Friday, December 02, 2016

"Pope Francis’s increasing tendency to conflate Catholic wisdom with a left-leaning secular humanitarianism."

Daniel Mahoney, writing at The Quadrant,
is troubled by Pope Francis’s increasing tendency to conflate Catholic wisdom with a left-leaning secular humanitarianism.

...Recently, returning from another World Youth Day in Kracow, Poland, the Pope made the fantastic and disturbing claim that “Catholic violence” is just as much a problem as “Islamic violence”—and this right after the brutal assassination of Father Jacques Hammel by Islamist terrorists in a church in northern France.

The only example of “Catholic violence” that Pope Francis could come up with was that of a baptized young man who had killed his girlfriend for clearly non-religious reasons or motives.

...Recently, in an interview with the leftist Italian journalist Eugenio Scalfari, he claimed that it is the Communists today who “think like Christians.” He ignored the Church’s principled and long-standing opposition to every form of totalitarianism.

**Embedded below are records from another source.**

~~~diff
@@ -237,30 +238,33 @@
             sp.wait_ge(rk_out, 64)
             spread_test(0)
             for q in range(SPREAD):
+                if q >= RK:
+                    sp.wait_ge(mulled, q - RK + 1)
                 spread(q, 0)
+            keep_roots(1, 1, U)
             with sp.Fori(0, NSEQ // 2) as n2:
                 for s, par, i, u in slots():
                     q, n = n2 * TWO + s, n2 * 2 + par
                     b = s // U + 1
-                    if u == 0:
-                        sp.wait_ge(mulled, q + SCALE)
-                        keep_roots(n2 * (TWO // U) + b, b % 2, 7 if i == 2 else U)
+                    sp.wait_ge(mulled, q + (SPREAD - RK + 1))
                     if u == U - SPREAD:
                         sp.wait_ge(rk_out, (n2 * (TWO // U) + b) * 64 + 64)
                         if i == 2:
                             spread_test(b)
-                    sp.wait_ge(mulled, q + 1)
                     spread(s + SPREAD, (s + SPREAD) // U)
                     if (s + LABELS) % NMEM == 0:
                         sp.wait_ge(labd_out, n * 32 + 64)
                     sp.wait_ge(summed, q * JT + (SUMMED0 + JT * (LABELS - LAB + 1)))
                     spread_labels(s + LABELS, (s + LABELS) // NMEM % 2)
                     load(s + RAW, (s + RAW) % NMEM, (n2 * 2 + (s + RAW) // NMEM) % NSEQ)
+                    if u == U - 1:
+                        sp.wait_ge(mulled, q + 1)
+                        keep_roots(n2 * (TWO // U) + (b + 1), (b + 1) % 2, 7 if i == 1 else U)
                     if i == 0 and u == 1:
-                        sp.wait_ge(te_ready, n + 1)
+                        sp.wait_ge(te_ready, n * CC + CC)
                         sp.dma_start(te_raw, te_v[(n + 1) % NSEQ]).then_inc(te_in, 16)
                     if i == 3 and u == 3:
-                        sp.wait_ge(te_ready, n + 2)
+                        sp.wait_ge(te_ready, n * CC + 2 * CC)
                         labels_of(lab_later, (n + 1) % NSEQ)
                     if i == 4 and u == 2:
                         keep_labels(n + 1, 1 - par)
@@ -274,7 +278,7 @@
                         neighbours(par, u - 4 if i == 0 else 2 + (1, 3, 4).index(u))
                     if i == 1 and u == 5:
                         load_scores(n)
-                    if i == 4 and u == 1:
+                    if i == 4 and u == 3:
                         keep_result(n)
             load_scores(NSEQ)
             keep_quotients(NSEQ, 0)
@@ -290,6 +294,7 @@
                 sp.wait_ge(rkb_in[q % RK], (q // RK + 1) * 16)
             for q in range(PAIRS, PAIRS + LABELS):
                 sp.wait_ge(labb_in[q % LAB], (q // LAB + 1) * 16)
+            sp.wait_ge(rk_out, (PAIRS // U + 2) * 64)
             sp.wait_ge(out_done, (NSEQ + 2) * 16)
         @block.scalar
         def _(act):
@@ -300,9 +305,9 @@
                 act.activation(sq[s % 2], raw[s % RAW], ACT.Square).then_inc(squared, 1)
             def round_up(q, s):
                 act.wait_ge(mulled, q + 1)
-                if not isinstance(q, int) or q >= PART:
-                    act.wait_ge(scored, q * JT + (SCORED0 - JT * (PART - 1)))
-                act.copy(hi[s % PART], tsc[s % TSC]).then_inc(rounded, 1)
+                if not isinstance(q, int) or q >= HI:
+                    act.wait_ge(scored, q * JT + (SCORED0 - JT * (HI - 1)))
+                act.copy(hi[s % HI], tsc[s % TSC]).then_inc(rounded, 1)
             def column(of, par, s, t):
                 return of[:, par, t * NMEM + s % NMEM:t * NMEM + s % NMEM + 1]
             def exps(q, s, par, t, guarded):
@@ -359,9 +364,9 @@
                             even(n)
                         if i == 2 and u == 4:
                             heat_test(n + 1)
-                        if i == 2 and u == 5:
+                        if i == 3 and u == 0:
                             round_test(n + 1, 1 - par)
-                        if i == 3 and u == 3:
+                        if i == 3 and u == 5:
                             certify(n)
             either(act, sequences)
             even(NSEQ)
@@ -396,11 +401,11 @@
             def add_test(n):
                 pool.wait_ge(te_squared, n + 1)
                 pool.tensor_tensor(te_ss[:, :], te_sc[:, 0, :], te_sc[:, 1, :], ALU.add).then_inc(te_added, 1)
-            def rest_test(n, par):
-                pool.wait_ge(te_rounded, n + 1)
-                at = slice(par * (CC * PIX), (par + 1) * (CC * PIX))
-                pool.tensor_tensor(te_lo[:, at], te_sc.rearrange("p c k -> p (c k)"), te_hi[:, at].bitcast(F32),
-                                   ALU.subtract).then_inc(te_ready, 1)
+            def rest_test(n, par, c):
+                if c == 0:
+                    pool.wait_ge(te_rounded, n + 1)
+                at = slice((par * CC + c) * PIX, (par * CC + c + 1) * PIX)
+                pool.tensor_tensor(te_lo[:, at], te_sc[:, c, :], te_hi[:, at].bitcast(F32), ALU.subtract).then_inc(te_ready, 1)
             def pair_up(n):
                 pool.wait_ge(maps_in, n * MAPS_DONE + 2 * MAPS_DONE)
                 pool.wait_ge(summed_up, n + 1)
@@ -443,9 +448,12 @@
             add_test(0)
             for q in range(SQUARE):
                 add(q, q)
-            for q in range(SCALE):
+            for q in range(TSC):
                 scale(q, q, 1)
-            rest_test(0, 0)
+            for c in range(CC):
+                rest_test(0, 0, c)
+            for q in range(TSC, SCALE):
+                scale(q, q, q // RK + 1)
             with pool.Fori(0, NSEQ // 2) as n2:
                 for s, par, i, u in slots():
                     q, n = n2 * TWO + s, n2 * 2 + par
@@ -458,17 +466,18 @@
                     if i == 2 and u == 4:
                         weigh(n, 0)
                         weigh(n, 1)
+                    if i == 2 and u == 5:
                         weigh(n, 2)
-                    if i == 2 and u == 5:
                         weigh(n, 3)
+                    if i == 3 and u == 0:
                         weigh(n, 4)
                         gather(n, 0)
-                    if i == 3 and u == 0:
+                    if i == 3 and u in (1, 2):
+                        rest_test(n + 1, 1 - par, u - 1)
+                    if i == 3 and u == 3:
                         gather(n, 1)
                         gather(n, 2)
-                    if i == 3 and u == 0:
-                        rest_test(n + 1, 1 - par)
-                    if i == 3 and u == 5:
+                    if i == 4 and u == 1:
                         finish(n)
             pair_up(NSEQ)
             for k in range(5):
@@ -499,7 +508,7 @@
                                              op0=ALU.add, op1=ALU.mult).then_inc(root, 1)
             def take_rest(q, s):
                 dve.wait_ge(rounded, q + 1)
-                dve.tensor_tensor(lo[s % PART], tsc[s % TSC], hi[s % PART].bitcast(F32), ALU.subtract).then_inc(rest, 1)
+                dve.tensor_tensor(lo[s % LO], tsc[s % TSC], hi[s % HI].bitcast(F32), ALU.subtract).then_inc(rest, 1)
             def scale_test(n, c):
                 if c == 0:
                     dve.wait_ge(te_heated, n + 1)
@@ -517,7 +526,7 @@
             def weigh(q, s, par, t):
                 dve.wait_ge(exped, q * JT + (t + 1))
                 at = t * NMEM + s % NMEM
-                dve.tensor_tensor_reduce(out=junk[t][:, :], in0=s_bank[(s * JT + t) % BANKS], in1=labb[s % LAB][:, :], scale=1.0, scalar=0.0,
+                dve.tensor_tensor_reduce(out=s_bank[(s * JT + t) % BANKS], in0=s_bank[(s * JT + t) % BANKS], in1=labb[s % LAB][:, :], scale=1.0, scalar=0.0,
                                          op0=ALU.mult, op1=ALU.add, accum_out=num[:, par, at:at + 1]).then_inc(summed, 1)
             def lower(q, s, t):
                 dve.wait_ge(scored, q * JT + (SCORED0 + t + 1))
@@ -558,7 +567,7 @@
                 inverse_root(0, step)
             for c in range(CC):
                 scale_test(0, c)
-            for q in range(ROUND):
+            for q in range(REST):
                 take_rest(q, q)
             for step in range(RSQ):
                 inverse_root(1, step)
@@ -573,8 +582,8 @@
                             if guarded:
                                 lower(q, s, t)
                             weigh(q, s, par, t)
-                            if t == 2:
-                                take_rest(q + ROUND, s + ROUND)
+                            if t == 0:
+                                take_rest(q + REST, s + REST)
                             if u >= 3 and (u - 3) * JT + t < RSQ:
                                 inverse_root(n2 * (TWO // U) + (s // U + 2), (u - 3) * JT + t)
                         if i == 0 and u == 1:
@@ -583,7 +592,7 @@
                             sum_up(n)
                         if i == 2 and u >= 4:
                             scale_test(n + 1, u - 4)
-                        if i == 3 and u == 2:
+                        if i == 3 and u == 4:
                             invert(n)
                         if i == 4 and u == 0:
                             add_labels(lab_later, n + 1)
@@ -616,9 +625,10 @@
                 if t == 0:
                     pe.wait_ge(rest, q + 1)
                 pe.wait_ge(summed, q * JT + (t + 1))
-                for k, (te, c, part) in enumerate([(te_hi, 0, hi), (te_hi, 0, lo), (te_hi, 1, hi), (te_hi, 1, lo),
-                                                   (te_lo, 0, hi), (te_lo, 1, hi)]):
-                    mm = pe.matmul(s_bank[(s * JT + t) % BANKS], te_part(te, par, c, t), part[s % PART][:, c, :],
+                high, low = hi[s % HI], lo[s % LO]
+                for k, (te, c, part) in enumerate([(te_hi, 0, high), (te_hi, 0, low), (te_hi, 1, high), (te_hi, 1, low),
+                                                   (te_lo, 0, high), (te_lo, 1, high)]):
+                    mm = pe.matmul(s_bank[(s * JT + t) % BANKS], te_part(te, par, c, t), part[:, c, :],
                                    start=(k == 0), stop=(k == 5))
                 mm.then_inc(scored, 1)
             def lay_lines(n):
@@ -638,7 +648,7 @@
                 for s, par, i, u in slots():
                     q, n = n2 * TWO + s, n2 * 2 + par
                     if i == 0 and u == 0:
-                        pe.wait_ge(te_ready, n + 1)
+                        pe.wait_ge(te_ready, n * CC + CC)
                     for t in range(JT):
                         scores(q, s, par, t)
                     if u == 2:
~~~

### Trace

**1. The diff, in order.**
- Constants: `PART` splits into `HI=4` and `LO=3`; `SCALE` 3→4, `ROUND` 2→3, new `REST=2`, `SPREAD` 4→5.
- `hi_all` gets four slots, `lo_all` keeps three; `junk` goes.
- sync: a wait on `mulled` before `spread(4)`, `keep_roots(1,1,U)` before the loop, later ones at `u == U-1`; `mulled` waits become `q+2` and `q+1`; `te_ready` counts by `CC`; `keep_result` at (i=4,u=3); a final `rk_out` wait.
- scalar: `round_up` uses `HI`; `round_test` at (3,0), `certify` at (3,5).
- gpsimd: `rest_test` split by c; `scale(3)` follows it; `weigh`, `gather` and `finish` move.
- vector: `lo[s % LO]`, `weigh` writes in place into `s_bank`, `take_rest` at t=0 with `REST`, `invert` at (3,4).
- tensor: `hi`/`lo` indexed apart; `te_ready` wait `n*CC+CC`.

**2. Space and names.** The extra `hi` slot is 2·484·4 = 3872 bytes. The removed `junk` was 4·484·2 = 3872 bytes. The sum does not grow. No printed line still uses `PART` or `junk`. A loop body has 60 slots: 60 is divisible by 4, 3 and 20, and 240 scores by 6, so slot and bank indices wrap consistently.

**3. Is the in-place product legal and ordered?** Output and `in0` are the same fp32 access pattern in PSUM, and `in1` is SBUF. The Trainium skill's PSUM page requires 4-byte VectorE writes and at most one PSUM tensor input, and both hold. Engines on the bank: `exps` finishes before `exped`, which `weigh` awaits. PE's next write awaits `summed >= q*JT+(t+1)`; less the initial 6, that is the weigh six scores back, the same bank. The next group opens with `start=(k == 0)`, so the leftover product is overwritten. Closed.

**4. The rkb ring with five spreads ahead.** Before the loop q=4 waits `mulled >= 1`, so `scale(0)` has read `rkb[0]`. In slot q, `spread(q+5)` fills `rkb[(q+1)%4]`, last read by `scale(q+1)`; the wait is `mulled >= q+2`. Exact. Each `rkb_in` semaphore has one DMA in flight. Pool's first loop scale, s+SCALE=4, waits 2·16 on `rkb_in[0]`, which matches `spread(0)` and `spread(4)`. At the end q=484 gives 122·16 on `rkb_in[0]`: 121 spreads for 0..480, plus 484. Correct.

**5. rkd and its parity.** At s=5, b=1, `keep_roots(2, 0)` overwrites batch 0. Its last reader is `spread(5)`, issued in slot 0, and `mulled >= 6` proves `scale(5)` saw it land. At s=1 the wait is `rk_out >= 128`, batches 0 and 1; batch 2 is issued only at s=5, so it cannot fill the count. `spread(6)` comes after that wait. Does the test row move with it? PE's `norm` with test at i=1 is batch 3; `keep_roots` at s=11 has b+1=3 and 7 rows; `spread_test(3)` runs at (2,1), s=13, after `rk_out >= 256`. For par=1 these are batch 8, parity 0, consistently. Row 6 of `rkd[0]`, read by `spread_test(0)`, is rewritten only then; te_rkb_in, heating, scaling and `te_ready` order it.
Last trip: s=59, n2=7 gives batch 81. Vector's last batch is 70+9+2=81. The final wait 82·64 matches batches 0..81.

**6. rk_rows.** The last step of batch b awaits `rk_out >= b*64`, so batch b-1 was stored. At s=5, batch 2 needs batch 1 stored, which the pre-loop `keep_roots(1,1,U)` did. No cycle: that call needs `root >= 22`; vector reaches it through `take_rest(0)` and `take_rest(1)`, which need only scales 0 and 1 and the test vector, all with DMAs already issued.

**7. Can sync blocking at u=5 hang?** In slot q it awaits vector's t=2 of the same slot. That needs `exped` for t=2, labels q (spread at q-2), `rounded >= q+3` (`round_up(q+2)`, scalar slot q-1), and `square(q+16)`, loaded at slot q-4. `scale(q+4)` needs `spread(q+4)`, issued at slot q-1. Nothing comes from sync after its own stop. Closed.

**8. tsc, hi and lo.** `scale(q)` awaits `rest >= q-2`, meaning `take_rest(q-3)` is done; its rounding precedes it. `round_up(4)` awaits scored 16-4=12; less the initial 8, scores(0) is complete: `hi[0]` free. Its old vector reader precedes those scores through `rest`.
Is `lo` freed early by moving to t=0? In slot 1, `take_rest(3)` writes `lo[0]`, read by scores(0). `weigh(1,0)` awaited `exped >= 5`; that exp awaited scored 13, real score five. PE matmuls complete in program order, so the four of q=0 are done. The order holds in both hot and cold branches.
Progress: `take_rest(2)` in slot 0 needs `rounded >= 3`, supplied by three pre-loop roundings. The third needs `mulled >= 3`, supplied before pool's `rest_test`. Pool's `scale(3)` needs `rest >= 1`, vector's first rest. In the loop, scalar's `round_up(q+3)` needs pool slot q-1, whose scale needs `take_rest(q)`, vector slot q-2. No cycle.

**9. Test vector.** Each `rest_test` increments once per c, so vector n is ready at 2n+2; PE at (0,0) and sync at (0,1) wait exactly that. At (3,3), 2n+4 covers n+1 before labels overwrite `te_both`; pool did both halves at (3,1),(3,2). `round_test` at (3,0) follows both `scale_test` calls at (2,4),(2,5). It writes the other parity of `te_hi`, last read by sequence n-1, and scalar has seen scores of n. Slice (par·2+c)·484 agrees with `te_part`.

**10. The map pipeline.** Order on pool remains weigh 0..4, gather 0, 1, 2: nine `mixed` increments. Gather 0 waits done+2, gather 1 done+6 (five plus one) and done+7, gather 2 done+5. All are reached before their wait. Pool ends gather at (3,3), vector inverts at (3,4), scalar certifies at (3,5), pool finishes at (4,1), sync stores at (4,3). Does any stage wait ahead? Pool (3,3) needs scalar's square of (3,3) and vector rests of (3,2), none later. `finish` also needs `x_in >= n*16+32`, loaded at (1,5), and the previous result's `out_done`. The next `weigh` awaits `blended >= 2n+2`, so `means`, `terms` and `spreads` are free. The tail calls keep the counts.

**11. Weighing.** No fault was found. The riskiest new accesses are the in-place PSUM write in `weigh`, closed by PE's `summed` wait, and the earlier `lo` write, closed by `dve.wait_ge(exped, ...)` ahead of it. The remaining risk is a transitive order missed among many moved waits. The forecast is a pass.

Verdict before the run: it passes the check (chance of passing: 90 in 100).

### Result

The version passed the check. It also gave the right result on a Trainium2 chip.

Communists are said by Francis to have a special Christ-like concern for the poor. The Pope is silent about the tens of millions of ordinary workers and peasants who perished at the hands of ideological regimes of the Communist type in the 20th century. Cardinal Zen of Hong Kong recently wrote in the Wall Street Journal that the Pope has no understanding of Communist theory and practice, that he associates Communists exclusively with those activists and intellectuals imprisoned or killed by the military government during the “dirty war” in Argentina during the 1970’s. In a word, his vision is remarkably parochial and blind to the greatest evil of the twentieth century, a totalitarianisms inspired by viciously anti-Christian ideology.

...And just the other day, he spoke about how he was “grieving” for the dead tyrant of Cuba, a man who turned that fabled island into an island prison and persecuted the Catholic Church for many decades (even outlawing Christmas for thirty years). We Christians are obliged to pray for our enemies, but we are also required to know whom they are and to vigorously oppose those who threaten liberty and human dignity and the fundamentals of political civilization. No pope should confuse a tyrant—especially one who was at the same time ideological and megalomaniacal—with a statesmen deserving of our respect. The Pope’s comments on Communism and Castro do not honor the truth or contribute to intellectual and moral clarity or seriousness.

When Cardinal Burke and three other Cardinals issue a “dubia” requesting clarification on the ambiguities created by a famous footnote in Amoris Laetitia (does the Church still stand with Christ in affirming the indissolubility of marriage and in repudiating “situational ethics”), the Pope remains silent even as he criticizes the “legalism” of those who dare request doctrinal and moral clarity.